Air to the Throne

By: Henry Long
Article reads: 3

Town Lake Tatler

Austin, TX - Riverside

Watching live music is to entrance oneself in the craft of well trained experts. A note-steady drummer, a pitch-perfect singer, a guitarist sliding up the neck nailing every chord along the way. The scarcity of supremely talented musicians makes each experience fulfilling and unique. Behind the performance— hours of honing the craft.

And what of the musicians who are not musicians at all? Who spend no time looking at scales or sheet music and instead spend that time swiping at air in polyester costumes. For those, we have air guitar. Specifically the annual Austin air guitar regional competition at the Jackalope on Riverside.

For one night a year, this astroturf lined, picnic table-laden, three-headed hydra of a bar is home to a group of misfits bonded together through “airness.” One competitor is dressed as a raven, another a wizard, a man doing mime stuff to a Lady Gaga song is dressed as, what can only be described as, Bar Mitzvah DJ core.

The Jackalope is the only appropriate setting for this hobby. Here, you can paint the arcade room with vomit and still be invited back to cover an air guitar competition for a blog.

Underscoring this year's competition: traumatic events of years past. Sarahmore, a staple of the Austin air guitar scene, took the stage last year, no guitar in hand, and leapt from a towering height of nearly two feet down to the carpeted grass below. Her knee buckled, clicked and then snapped under the weight of this epic competition. She’s back this year, with a surgically repaired knee, to judge and to serve as a warning for all competitors.

But Sarahmore’s warning falls on deaf knees. As some cosmic force grabs at each air guitarist. Urging them to dismount the stage and perform some acrobatic trick with no preparation or ability to do so. As if the stage dive was written into the entry form right next to the release of liability. Every time a competitor leaves the ground a whole bar winces in dread.

Just before the evening reaches its epic conclusion, I take the stage with the half time show band.

During my imaginary bass solo our rhythm guitarist jumps from the stage, clicks her heels and attempts an impromptu backflip which ends with her skidding face first across the floor, bloodying her face in the process. Improbably, she doesn’t miss a single note.

The judges thin the field, setting up a grudge match between Strumbledore and Cutie Patootie. The former is a mainstay of the scene. To get to nationals is to go through Strumbledore.

Patootie rocks the crowd with his first run. Forcing Strumbledore to bear it all. Stripping down from his signature wizard robe all the way to a pair of low coverage denim undies. With nothing but a painted grey beard and skimpy briefs he gyrates his way into an “air off.” A sudden death competition where only one can emerge.
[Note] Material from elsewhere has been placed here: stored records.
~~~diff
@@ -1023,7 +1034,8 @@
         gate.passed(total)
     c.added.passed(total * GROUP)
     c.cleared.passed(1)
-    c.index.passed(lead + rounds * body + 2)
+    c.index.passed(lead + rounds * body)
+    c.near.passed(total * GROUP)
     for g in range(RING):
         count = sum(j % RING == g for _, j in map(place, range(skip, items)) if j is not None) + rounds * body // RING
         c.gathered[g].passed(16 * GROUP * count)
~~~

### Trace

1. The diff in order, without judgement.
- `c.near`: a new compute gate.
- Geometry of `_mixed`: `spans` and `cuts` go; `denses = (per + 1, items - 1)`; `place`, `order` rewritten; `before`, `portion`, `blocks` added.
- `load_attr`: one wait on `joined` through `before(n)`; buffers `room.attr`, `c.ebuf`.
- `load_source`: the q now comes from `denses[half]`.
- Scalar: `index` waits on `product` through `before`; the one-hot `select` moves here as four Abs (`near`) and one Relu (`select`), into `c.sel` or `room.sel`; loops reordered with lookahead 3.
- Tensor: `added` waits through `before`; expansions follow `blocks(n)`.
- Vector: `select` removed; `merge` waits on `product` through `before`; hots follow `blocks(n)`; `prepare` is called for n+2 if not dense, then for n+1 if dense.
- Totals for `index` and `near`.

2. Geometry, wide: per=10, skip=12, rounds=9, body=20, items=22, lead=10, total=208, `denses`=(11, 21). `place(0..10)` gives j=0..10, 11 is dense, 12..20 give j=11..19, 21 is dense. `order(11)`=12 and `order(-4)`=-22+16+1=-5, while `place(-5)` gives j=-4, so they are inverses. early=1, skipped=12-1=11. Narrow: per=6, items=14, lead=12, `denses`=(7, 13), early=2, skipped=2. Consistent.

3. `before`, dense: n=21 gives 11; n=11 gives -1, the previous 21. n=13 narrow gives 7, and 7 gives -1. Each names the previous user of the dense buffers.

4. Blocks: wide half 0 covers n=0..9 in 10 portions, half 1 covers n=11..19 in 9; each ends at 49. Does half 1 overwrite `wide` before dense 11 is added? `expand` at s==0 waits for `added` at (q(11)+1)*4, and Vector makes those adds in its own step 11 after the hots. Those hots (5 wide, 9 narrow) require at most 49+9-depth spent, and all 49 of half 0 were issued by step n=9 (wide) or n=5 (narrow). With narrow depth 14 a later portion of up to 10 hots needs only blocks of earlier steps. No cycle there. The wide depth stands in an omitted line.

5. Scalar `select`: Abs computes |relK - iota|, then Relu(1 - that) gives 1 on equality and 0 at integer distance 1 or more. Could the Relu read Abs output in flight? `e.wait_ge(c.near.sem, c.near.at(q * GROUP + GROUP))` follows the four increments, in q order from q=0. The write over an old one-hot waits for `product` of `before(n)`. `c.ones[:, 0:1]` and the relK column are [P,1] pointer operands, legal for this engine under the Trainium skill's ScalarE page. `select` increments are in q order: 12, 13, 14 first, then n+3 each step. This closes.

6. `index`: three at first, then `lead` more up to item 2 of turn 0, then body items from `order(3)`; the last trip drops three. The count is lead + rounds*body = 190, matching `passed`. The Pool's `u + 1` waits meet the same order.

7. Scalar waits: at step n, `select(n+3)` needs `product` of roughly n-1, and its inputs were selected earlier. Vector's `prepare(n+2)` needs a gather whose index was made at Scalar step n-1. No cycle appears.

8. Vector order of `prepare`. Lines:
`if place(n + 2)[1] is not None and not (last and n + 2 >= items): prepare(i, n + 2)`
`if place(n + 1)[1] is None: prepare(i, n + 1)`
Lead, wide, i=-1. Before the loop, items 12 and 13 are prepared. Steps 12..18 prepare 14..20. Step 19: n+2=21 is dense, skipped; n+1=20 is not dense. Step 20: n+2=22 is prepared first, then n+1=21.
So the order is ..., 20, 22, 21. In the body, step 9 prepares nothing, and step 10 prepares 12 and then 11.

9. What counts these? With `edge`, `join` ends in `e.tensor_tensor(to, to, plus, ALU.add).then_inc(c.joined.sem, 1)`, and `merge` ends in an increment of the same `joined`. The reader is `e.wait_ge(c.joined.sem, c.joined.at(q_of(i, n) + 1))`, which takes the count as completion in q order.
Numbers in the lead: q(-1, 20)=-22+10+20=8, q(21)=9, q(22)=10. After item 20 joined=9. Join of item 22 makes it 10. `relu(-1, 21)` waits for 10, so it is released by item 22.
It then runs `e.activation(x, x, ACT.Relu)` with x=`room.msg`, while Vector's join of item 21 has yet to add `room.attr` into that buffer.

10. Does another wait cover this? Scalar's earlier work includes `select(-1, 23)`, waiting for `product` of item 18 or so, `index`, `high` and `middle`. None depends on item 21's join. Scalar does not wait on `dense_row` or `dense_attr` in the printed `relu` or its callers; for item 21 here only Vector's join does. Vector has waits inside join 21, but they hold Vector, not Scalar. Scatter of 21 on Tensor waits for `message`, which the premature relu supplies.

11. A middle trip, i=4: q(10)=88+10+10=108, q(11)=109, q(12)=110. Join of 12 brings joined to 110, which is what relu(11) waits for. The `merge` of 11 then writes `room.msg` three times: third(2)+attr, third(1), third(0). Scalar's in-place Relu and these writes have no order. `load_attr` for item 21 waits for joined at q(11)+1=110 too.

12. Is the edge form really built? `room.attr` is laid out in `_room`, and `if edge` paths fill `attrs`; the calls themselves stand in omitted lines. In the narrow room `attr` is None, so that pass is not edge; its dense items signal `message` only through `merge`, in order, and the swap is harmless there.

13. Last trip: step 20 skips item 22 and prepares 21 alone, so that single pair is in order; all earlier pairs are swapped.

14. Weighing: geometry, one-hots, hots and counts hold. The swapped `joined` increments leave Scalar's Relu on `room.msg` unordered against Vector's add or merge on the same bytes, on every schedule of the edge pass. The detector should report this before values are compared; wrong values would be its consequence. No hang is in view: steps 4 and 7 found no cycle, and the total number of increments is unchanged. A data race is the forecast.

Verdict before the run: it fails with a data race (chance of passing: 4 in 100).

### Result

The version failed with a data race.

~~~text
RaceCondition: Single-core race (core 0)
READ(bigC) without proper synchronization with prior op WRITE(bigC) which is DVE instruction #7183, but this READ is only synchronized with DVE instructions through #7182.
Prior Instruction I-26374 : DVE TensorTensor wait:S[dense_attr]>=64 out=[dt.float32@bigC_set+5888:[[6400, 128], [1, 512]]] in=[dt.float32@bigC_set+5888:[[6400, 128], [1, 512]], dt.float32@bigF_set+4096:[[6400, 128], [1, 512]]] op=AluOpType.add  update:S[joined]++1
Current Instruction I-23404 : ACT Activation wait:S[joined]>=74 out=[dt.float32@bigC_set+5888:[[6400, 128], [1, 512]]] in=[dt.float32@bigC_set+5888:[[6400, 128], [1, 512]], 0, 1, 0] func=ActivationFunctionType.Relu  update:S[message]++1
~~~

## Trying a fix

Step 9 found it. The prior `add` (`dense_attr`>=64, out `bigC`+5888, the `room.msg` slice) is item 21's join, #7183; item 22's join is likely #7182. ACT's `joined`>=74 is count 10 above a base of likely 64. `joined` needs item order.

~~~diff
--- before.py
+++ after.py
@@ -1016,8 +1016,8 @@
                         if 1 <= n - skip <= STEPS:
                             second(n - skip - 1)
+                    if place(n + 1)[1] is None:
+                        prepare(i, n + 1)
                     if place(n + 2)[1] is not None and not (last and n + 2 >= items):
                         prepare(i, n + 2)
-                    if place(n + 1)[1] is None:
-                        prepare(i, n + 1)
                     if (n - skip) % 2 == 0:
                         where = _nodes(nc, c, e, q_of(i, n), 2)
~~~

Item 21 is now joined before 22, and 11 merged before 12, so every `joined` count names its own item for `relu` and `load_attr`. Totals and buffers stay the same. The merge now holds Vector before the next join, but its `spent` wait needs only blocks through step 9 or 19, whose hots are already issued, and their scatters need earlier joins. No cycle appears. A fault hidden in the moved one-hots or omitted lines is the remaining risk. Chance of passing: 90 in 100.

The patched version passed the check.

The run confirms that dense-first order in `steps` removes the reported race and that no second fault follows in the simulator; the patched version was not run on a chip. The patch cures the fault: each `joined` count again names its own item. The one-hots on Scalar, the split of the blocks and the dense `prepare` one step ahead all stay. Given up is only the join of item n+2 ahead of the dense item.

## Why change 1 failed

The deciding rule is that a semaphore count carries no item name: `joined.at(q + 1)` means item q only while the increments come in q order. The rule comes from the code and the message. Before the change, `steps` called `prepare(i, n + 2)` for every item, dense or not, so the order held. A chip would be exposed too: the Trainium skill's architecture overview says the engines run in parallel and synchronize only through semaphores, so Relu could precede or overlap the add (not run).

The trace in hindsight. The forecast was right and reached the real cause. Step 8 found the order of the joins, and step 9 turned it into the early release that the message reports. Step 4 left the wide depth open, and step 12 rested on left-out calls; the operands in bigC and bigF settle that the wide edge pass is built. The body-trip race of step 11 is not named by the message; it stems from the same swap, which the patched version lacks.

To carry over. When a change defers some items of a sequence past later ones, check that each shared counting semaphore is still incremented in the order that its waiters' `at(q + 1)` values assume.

With the crowd firmly on his side, Patootie’s final routine is a mirage of tongue lashing and arm swinging punctuated by the night's highest stage dive. Sarahmore nearly faints. And though his routine lacked anything even remotely resembling guitar, he is moving on to nationals. Some may call this the winner, but shirtless, soaked in Lone Star and splattered with ketchup he cuts a defeated picture.